Kit nach Anspruch 18 oder Anspruch 19, dadurch gekennzeichnet, daß der mit Bindungspartner beladene Festkörper ein Festkörper mit immobilisierten Proteinen ist.
Kit nach einem der Ansprüche 18 bis 20, dadurch gekennzeichnet, daß der mit Bindungspartner beladene Festkörper ein Festkörper mit in einer Lipidschicht rekonstituierten Proteinen ist.
Kit nach Anspruch 20, dadurch gekennzeichnet, daß die Proteine mindestens ein Serumprotein, insbesondere humanes Serumalbumin, sind.
Kit nach einem der Ansprüche 17 bis 22, dadurch gekennzeichnet, daß der Festkörper mit der Sonde versehen ist.

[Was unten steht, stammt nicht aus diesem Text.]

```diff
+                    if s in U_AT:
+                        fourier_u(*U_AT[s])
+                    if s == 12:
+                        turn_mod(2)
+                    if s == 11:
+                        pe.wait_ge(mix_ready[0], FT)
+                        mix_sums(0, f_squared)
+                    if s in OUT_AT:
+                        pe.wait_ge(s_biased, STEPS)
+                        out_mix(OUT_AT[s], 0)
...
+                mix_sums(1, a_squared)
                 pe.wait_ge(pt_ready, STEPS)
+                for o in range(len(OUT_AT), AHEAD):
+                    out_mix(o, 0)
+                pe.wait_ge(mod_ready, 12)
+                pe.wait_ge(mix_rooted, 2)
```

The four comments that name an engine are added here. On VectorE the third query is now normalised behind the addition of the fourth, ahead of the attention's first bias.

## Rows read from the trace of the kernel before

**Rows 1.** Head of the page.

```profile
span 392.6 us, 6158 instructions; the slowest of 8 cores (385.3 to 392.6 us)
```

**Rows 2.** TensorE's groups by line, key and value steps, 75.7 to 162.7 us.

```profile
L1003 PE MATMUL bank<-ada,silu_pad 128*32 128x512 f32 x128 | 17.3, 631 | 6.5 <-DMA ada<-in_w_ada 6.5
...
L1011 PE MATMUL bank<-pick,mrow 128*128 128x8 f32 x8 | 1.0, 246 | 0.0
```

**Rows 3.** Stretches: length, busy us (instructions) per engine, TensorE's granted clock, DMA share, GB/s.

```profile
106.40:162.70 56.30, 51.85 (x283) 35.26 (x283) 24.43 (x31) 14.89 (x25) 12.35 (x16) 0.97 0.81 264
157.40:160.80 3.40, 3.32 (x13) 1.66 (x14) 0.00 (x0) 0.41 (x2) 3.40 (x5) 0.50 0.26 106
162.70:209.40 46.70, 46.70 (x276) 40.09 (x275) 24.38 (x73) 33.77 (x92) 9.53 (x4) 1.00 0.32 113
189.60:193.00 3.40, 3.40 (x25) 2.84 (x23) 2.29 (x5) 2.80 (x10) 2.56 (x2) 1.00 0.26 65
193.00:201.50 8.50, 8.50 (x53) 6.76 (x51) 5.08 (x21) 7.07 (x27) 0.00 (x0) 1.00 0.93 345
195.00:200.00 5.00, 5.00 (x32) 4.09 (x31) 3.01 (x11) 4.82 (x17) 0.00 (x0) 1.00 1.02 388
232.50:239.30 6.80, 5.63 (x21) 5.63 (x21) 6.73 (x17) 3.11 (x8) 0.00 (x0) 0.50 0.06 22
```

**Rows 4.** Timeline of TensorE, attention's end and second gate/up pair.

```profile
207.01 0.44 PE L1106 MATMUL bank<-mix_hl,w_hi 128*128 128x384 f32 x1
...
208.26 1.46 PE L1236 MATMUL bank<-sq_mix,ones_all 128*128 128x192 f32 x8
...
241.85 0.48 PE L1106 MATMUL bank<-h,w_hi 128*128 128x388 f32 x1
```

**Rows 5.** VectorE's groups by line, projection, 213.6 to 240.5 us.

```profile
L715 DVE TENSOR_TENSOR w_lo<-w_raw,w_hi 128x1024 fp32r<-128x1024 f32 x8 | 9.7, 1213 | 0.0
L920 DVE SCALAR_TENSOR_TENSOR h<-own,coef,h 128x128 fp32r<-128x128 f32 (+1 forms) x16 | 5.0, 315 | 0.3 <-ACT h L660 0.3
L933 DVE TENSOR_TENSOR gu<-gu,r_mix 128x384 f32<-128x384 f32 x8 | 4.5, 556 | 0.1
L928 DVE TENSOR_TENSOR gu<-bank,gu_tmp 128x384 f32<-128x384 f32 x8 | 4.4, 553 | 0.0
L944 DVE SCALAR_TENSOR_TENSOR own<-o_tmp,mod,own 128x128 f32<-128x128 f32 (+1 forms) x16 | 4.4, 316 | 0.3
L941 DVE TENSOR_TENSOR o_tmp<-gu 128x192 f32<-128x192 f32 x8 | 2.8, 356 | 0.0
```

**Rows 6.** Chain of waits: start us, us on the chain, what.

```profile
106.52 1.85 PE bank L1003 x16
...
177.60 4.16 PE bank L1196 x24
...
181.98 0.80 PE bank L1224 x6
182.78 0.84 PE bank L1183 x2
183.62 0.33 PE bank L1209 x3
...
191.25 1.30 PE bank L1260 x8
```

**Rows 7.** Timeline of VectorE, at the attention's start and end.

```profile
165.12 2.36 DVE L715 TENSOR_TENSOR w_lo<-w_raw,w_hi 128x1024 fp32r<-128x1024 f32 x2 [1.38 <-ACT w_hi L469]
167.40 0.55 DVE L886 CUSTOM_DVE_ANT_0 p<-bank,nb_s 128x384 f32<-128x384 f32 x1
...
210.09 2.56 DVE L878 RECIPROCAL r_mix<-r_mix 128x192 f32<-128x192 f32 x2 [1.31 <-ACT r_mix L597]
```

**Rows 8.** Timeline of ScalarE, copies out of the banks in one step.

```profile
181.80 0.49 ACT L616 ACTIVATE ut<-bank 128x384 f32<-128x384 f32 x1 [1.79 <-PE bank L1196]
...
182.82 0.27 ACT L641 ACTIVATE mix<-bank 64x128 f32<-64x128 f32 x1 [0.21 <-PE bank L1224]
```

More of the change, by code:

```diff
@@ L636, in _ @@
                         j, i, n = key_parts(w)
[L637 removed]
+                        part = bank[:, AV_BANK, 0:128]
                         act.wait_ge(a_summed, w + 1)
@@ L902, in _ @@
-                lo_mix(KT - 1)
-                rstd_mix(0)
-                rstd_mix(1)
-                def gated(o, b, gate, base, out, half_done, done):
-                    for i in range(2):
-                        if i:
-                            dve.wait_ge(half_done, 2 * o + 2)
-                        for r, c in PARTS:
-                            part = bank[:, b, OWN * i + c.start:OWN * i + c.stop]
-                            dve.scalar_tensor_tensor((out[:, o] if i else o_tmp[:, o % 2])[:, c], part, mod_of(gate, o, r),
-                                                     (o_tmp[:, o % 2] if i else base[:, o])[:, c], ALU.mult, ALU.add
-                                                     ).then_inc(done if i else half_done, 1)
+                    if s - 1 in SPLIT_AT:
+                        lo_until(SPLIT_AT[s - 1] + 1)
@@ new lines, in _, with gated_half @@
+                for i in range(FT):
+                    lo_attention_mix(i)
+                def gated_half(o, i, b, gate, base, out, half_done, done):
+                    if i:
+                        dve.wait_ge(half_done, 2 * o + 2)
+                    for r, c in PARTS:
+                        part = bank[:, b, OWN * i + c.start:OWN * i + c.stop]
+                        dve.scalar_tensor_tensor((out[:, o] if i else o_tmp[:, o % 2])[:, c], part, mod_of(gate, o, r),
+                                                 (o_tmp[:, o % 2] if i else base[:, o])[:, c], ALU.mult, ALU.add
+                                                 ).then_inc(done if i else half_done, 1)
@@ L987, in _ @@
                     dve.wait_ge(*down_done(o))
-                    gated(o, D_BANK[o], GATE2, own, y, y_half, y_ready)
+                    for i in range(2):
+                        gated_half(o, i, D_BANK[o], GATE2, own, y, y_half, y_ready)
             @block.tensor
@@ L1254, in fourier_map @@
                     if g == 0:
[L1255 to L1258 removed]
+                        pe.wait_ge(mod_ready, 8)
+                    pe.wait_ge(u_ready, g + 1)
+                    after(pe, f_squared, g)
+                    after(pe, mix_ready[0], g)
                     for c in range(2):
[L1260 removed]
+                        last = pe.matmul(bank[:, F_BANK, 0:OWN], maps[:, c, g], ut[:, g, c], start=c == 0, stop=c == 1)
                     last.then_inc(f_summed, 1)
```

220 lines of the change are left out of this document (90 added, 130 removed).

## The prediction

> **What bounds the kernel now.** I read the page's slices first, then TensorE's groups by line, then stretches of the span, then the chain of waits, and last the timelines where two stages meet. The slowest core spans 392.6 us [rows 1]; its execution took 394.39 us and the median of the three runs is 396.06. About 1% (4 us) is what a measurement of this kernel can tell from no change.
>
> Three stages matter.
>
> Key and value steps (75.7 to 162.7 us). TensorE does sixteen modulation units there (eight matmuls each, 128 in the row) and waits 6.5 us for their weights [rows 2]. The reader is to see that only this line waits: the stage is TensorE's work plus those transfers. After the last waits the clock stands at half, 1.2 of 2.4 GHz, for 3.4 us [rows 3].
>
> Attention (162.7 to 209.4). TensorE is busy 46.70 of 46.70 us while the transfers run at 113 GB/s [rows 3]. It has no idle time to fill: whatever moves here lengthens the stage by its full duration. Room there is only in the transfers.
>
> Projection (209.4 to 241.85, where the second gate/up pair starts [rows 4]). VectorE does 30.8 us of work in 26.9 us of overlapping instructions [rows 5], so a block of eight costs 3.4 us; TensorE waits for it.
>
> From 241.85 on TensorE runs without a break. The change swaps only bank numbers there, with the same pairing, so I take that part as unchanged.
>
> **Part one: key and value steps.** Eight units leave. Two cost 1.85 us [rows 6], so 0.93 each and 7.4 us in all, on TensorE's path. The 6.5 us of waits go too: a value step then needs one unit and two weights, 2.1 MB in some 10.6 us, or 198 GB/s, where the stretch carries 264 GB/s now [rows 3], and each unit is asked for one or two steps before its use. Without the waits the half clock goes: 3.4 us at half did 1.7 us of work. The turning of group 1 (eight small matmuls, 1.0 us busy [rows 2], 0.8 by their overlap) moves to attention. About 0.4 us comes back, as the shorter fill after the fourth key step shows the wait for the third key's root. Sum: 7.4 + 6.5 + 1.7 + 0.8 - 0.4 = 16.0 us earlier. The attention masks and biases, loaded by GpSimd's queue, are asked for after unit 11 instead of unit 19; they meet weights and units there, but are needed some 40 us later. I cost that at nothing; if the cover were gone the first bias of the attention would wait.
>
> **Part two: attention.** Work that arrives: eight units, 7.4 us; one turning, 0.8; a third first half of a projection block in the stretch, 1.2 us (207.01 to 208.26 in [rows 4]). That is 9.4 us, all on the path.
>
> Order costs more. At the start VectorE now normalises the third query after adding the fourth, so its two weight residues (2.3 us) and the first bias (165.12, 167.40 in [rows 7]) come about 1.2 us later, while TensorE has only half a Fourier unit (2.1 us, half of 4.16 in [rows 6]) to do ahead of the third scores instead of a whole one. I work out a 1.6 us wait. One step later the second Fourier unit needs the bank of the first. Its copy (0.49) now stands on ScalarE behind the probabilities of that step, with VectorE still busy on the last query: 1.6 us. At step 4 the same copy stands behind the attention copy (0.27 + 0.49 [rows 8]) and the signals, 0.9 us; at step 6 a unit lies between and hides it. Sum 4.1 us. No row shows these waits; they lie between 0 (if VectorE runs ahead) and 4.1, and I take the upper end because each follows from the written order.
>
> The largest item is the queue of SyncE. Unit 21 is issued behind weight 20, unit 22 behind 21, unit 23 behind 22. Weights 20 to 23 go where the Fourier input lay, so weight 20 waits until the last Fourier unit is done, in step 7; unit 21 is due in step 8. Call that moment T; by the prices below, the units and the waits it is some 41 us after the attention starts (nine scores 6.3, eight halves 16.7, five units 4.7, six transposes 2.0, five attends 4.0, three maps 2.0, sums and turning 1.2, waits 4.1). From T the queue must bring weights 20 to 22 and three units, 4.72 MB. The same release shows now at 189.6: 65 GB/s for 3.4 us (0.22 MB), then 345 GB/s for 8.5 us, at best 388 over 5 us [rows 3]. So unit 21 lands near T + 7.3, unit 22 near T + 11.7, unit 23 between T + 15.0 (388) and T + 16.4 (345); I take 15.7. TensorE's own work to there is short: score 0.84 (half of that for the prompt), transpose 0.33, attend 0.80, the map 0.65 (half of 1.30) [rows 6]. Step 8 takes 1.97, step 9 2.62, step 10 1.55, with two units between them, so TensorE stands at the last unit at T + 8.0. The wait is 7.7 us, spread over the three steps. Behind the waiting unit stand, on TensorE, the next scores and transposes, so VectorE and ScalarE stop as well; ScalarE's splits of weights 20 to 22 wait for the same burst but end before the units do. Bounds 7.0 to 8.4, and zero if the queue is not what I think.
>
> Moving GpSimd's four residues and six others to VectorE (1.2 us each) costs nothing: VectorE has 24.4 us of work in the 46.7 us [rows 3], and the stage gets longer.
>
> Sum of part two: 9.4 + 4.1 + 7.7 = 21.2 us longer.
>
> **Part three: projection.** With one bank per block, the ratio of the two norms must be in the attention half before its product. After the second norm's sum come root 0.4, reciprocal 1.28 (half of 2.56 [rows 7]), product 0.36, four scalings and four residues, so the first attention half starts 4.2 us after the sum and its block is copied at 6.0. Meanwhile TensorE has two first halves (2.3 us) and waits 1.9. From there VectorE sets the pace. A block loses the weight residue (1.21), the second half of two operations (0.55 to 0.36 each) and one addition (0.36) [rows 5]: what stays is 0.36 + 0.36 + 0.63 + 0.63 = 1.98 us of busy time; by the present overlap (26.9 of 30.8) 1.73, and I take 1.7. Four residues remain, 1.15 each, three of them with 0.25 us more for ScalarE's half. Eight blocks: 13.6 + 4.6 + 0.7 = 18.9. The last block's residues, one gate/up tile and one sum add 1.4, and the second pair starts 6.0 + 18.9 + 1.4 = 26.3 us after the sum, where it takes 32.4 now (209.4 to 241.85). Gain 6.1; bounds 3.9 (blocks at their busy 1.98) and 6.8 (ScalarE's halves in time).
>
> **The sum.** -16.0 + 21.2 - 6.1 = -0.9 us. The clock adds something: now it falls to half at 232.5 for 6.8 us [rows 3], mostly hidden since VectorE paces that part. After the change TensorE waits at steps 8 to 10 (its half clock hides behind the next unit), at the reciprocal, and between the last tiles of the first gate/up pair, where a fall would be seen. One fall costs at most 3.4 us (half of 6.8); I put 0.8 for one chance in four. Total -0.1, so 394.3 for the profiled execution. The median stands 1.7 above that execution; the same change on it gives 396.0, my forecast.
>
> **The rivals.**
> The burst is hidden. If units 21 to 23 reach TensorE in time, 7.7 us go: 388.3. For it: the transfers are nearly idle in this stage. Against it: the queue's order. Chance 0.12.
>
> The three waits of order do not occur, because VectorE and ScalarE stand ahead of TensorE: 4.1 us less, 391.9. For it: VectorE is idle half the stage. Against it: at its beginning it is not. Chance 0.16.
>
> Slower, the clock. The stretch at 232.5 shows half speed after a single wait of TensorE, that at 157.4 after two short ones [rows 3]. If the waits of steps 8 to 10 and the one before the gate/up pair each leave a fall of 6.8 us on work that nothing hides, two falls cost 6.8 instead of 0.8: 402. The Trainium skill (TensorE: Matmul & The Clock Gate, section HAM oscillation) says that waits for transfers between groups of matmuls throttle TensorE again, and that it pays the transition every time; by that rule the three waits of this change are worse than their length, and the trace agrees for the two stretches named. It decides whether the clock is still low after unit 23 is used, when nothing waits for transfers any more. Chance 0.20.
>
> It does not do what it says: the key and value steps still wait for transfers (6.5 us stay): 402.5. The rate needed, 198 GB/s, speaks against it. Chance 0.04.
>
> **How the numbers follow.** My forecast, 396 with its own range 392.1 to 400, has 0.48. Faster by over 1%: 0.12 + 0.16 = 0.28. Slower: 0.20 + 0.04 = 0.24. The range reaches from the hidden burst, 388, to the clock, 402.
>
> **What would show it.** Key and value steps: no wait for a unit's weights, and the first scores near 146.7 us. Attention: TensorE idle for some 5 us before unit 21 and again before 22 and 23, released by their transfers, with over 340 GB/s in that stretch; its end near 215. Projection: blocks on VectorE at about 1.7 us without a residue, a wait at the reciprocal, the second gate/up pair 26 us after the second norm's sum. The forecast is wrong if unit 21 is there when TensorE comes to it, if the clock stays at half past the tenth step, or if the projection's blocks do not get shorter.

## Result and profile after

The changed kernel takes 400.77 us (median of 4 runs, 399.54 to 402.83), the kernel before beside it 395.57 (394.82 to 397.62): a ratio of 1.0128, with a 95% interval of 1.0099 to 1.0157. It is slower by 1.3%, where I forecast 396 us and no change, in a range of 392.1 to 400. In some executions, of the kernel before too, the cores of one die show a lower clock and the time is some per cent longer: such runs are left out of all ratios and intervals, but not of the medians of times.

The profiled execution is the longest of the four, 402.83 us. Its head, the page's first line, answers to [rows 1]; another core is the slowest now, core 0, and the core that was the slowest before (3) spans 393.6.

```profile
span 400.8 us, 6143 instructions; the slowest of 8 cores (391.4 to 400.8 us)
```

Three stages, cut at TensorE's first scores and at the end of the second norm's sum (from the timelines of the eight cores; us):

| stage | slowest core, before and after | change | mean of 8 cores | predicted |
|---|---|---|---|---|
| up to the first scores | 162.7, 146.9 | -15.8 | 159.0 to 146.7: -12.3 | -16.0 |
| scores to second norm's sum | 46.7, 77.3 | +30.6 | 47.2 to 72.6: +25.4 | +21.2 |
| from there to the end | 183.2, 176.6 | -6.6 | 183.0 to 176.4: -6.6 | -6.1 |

Kit nach einem der Ansprüche 17 bis 23, dadurch gekennzeichnet, daß die Sonde optisch streuende Eigenschaften aufweist.
Kit nach einem der vorhergehenden Ansprüche 17 bis 24, dadurch gekennzeichnet, daß Festkörper, insbesondere Festkörper mit immobilisiertem Bindungspartner, und vorzugsweise Puffer in vorpipettierten Mikrotiterplatten, insbesondere in einem 96, 384 und/oder 1536 well (Kavitäten) Format, enthalten ist.
Kit nach einem der Ansprüche 17 bis 25, dadurch gekennzeichnet, daß die Komponenten des Kits mindestens eines der Merkmale gemäß einem der Ansprüche 1 bis 16 aufweisen.